Editor: Tony Hunter1

eLife posts the editorial decision letter and author response on a selection of the published articles (subject to the approval of the authors). An edited version of the letter sent to the authors after peer review is shown, indicating the substantive concerns or comments; minor concerns are not usually shown. Reviewers have the opportunity to discuss the decision before the letter is sent (see review process). Similarly, the author response typically shows only responses to the major concerns raised by the reviewers.

Thank you for sending your work entitled “B cell activations involve nanoscale receptor reorganizations and inside-out signaling by Syk” for consideration at eLife. Your article has been favorably evaluated by Tony Hunter and 3 expert reviewers.

The Senior editor and the reviewers discussed their comments before a consensus decision was reached, and the Senior editor has assembled the following comments to help you prepare a revised submission.

There is general agreement that your findings are potentially an important advance in understanding the mechanism of BCR signal transduction, but that more needs to be done to bolster the main conclusion that BCR-antigen interaction induces dimer dissociation in a manner dependent on Syk activity. In particular, there are concerns about the interpretation of the PLA data and how well the PLA analysis measures distance between the two BCR subunits, and whether your results mean that the BCR dimers actually dissociate or rather reorient and/or undergo a conformational rearrangement. The main issues that would have to be addressed before the paper could be accepted by eLife are:

1) The authors use three types of PLA reagents coupling oligos to secondary Abs (2-PLA), primary Abs (1-PLA) or to Ab Fabs (Fab-PLA), and the reported resolution power of these methods is based solely on what appears to be a theoretical detection distance range based on the estimated end to end 'size' of an antibody, and from this the authors deduce that the different PLA assays detect BCRs at various distances from each other. Clearly, they need to demonstrate that the PLA assays are indeed sensitive to the distances they theorize, for example, by creating artificial surfaces displaying BCRs at these various distances or making artificial (covalent) dimers. In this regard, do the authors know the stoichiometry of binding of the PLAs to the cells? Does the μ-specific mAb bind to both IgH chains in the BCR? If so does this contribute to signal?

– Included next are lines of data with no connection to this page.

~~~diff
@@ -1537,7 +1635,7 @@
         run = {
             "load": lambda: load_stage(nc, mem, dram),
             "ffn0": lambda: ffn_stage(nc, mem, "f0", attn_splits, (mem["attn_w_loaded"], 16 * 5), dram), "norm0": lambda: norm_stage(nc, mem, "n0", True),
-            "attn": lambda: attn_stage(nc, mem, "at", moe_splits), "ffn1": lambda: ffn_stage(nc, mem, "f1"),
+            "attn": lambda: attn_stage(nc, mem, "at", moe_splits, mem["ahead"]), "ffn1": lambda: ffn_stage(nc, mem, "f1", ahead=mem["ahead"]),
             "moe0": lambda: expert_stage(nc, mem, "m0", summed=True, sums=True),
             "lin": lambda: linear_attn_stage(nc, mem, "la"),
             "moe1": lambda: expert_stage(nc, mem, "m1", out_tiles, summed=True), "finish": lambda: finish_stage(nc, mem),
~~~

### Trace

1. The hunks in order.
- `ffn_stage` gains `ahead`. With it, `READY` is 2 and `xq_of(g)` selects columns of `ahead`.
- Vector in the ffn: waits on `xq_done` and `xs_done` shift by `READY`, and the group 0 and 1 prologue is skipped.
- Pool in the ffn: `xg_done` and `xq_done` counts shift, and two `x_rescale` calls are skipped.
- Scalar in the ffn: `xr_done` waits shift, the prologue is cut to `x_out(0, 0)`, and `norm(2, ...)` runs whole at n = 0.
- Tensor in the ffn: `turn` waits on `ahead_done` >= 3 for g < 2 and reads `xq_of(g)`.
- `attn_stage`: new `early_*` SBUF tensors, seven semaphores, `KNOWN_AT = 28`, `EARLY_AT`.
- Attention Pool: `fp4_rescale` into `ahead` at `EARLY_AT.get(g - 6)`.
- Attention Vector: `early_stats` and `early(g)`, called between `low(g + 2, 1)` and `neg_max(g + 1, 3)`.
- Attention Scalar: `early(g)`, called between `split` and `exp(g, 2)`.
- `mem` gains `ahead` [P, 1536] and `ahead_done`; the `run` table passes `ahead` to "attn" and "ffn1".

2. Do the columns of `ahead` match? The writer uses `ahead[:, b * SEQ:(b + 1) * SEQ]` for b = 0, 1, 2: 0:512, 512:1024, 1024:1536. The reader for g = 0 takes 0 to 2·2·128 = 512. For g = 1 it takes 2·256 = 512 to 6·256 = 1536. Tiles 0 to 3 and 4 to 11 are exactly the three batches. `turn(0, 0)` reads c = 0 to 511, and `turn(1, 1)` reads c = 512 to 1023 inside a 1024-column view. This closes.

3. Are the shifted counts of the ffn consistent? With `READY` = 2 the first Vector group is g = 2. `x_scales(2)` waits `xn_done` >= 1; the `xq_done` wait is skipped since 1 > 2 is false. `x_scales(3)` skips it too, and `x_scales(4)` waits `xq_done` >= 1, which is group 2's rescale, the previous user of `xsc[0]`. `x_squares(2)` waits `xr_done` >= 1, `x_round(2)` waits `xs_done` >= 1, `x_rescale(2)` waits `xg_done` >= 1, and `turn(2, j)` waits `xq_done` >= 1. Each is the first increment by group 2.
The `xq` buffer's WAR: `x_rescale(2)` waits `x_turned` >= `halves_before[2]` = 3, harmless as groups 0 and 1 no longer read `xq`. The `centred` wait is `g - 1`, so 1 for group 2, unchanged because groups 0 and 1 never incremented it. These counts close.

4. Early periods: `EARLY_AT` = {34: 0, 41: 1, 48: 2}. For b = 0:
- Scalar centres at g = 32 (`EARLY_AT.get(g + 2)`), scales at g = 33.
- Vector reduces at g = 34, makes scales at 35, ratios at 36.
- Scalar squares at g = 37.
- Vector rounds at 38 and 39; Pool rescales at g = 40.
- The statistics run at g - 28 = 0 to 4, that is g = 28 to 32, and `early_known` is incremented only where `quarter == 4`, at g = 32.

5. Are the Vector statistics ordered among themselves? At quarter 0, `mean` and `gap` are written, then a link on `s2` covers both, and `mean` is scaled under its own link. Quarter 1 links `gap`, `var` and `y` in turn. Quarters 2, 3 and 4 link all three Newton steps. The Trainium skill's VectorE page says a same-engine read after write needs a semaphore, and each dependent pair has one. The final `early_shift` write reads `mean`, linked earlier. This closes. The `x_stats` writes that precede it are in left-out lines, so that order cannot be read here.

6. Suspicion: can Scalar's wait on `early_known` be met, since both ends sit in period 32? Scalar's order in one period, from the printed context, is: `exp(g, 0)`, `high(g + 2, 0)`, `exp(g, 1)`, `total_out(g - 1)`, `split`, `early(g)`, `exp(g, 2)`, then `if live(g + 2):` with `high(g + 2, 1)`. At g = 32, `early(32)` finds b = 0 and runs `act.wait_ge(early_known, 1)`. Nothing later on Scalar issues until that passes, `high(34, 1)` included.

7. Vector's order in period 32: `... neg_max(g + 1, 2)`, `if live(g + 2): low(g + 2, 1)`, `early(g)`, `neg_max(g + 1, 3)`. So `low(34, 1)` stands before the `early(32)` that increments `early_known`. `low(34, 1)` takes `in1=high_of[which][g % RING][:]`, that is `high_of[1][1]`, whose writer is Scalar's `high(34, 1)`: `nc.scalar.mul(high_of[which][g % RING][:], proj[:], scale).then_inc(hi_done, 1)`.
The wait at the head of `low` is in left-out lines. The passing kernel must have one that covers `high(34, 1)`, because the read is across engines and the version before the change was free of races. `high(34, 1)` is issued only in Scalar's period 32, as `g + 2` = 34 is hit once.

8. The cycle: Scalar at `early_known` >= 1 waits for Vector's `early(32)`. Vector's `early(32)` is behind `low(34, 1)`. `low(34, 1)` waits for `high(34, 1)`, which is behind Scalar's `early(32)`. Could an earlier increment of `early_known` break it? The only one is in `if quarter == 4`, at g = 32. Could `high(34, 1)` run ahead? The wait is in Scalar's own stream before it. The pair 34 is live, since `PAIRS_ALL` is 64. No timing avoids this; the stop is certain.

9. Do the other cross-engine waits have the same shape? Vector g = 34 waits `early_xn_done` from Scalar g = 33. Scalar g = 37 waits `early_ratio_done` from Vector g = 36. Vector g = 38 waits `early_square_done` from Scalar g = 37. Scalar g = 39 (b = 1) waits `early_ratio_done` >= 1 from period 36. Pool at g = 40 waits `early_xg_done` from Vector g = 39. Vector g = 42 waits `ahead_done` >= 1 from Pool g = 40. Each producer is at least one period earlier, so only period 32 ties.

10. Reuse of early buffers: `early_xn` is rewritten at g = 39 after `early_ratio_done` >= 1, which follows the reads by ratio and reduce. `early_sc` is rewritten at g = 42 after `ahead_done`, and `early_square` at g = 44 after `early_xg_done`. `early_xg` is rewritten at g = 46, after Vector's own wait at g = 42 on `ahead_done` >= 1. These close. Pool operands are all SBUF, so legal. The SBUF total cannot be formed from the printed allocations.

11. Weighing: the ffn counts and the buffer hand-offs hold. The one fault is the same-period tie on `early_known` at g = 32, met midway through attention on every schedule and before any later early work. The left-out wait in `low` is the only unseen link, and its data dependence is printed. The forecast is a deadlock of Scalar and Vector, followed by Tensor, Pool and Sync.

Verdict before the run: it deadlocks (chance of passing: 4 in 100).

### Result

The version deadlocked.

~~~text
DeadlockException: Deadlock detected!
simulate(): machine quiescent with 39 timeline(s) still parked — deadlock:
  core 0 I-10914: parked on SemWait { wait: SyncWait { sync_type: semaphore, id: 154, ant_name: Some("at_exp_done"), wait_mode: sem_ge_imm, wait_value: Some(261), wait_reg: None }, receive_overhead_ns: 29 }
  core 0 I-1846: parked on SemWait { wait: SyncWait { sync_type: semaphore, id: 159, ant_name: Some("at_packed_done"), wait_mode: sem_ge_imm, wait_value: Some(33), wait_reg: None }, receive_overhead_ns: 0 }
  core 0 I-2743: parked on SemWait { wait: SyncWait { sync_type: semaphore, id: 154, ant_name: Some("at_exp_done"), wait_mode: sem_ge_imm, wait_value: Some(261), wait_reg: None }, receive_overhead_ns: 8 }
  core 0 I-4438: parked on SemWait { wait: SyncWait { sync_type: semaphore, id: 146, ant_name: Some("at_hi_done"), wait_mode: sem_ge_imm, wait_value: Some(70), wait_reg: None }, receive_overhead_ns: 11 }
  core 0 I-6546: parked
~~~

2) The PLA results indicate that the distance between the constant domains of Igμ increases after stimulation but not necessarily that BCR dimers dissociate upon antigen binding. The use of an independent approach to validate the PLA results and determine whether true dissociation actually occurs could strengthen the conclusions. Ideally, the authors should back-up their PLA data with data generated by a completely different technique, such as EM or native gels. If results could be obtained using another method in a reasonable time frame, then these should be added. In addition, the use of BiFC to show that the Syk inhibitor also blocks the “opening” of the oligomer measured by this technique would be reassuring. In summary, unless they can provide incontrovertible evidence that dissociation occurs, the word dissociation should be replaced with “opening” or an equivalent term.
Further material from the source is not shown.